Following the overview of economic growth, Porter transitioned into a look at the state of Canada’s housing market and provided thoughts on its direction. Watch the presentation recording above to hear his outlook for the next 18 months. He concluded the presentation with a final note on the Canadian economy: “The economy is cooling, and in that environment, interest rates are likely to stay at this level for a while. We do see them coming down over the next 18 months and we think that it will eventually support a recovery, a moderate recovery in the housing market over the next 18 months.”
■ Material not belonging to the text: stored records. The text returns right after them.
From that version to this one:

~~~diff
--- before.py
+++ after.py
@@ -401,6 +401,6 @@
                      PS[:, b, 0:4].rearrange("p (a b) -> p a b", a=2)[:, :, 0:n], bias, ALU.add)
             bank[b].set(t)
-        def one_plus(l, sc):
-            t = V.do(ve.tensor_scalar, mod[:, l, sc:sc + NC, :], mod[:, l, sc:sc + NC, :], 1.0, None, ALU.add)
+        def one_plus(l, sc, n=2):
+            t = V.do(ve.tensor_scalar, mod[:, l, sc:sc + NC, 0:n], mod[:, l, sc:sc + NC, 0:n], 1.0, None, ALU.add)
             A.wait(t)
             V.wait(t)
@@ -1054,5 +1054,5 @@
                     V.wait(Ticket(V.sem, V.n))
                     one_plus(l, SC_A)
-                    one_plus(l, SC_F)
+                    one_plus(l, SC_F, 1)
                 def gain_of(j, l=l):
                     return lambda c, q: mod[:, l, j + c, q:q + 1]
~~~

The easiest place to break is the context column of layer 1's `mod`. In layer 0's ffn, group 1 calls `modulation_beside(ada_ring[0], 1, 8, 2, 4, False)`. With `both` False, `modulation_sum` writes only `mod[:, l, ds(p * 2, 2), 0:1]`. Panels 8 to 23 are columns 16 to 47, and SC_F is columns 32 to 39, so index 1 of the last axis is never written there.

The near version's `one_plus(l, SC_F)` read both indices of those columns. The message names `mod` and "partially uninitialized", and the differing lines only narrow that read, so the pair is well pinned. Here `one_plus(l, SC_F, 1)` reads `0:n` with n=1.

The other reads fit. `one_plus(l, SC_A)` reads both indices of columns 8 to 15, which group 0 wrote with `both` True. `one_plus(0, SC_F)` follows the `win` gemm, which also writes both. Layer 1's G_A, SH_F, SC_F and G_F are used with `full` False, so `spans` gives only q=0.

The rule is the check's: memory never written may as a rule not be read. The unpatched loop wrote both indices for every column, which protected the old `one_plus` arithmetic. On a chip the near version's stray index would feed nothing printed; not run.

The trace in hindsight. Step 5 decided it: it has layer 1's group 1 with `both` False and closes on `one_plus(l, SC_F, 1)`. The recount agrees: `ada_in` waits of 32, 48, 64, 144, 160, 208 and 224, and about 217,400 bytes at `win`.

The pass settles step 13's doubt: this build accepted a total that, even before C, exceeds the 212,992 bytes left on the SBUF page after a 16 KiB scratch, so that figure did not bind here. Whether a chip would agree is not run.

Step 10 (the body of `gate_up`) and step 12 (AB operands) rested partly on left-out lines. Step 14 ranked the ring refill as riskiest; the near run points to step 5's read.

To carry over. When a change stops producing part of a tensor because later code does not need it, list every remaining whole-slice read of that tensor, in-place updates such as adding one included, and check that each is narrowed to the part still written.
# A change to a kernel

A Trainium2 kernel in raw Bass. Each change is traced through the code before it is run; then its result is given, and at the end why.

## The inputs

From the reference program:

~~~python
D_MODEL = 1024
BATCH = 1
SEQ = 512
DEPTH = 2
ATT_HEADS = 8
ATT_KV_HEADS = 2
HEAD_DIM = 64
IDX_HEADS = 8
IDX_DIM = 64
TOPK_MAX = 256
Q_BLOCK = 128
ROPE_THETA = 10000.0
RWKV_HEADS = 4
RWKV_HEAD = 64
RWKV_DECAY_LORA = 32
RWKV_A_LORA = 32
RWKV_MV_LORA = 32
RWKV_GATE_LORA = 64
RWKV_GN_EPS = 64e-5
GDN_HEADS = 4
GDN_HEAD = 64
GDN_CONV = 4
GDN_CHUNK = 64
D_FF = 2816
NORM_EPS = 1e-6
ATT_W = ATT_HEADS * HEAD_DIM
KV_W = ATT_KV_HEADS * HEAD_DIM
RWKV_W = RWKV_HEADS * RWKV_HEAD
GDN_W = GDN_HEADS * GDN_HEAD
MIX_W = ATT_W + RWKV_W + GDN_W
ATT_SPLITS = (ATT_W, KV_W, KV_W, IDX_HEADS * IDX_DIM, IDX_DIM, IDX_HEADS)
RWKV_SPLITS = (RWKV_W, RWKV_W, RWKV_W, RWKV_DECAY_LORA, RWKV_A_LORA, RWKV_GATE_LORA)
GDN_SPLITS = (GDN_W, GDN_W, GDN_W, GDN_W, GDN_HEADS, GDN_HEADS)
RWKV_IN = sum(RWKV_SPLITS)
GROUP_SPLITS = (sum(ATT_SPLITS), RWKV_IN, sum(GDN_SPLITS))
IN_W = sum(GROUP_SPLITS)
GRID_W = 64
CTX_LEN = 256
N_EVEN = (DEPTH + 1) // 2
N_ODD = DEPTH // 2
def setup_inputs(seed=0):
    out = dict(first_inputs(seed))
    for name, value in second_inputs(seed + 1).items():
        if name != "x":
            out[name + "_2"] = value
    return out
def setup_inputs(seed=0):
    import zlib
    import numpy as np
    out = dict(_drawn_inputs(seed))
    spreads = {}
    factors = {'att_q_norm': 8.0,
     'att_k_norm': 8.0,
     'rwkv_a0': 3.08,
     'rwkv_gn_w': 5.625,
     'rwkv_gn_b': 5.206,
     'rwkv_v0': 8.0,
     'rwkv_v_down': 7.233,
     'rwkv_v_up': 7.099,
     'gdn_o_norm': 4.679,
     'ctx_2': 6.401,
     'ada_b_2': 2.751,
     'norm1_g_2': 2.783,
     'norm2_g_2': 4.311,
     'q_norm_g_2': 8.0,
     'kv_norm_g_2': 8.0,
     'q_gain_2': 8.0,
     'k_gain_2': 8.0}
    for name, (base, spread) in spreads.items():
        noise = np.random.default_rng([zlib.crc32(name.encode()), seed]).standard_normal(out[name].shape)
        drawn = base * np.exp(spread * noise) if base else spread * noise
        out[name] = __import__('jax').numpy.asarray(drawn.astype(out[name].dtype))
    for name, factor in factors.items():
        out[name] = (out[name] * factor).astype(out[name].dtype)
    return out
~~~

During the subsequent fireside discussion, Porter sat down with Cucuz for a thoughtful conversation on the data points and insights shared in the presentation. The discussion explored many pertinent questions on investors’ minds, including whether inflation will trend lower and what this means for labour markets, housing, and affordability; what factors the Bank of Canada is assessing to make their next decision, bearing in mind that a meaningful volume of mortgages will be up for renewal in 2026; and how soaring immigration impacts supply, demand, and infrastructure needs.

Guests then had the opportunity to participate in a Q&A session with the speakers before continuing their conversations during the networking cocktail reception later in the evening. As we navigate the ever-evolving economic landscape, we look forward to continuing to provide a platform to foster these conversations with industry experts and share relevant information with our investors.